Return every line of the listing that includes the string "psum".

···

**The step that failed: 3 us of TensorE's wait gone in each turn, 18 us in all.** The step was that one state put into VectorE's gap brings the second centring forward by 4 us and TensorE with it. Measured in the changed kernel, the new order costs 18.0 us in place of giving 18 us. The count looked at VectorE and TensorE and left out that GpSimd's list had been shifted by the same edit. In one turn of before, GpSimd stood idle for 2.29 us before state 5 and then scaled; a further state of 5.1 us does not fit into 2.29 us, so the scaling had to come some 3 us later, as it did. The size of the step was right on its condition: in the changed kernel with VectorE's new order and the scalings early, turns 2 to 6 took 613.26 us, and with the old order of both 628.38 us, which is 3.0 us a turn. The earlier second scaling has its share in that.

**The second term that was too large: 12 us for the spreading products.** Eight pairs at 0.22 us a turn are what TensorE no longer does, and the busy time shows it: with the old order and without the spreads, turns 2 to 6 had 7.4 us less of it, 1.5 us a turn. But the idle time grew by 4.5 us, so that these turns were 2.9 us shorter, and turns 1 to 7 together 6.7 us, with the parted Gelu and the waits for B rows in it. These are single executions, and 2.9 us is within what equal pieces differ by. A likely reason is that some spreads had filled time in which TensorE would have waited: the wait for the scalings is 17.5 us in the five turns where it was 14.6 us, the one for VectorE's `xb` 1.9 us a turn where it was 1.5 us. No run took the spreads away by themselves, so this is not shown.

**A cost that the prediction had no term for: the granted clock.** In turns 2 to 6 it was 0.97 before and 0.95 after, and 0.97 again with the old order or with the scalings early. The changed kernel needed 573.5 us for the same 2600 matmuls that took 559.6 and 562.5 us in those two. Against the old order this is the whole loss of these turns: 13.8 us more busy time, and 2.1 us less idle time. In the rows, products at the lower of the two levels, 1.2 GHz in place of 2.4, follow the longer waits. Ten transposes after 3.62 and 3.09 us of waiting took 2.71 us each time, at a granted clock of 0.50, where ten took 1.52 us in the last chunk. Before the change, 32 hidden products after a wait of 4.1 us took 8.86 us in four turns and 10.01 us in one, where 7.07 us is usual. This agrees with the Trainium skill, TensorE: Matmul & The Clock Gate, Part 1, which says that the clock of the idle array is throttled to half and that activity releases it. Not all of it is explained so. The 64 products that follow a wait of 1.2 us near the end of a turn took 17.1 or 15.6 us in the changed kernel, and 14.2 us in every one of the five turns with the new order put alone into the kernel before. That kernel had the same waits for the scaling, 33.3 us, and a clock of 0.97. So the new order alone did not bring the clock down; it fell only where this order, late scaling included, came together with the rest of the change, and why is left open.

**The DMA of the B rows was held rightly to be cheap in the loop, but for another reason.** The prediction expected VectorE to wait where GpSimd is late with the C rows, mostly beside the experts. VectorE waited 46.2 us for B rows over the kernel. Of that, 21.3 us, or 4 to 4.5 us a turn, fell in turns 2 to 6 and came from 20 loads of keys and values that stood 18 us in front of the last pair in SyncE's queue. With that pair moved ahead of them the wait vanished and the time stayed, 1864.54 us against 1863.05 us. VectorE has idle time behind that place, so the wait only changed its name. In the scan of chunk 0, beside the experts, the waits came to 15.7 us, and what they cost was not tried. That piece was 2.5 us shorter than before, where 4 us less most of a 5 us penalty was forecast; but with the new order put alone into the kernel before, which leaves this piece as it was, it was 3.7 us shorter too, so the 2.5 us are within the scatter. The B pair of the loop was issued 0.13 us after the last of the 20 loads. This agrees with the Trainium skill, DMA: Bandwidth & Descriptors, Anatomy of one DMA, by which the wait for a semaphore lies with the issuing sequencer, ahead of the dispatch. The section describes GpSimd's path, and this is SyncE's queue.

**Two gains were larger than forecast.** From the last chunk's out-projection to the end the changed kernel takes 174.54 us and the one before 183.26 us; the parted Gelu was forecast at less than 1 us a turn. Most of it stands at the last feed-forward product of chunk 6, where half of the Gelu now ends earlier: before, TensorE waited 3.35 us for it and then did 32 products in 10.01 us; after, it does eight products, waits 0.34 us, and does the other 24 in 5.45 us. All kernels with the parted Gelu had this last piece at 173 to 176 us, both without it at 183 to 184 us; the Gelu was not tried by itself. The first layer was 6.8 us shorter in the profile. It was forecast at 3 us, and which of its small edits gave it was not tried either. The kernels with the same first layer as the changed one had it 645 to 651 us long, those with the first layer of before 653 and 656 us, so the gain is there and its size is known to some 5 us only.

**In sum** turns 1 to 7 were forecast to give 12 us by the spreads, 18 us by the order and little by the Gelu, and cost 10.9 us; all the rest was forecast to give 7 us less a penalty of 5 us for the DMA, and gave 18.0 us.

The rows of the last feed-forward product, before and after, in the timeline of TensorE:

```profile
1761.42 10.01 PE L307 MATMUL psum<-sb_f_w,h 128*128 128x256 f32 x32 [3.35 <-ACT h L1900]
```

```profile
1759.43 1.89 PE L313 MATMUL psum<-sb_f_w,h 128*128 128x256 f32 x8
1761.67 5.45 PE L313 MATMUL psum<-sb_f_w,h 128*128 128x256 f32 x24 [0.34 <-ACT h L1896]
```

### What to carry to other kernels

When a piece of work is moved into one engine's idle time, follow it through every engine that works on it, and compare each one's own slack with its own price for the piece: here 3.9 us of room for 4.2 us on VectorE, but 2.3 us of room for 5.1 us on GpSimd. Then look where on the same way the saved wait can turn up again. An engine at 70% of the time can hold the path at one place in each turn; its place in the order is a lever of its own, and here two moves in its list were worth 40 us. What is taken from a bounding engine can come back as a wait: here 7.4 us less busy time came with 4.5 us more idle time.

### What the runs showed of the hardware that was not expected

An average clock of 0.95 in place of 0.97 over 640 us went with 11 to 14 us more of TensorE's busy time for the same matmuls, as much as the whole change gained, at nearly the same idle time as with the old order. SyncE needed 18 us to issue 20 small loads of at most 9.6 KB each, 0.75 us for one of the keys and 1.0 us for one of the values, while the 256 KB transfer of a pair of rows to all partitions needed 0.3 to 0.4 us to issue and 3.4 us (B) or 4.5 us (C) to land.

···

[Solution below]
1761.42 10.01 PE L307 MATMUL psum<-sb_f_w,h 128*128 128x256 f32 x32 [3.35 <-ACT h L1900]
1759.43 1.89 PE L313 MATMUL psum<-sb_f_w,h 128*128 128x256 f32 x8
1761.67 5.45 PE L313 MATMUL psum<-sb_f_w,h 128*128 128x256 f32 x24 [0.34 <-ACT h L1896]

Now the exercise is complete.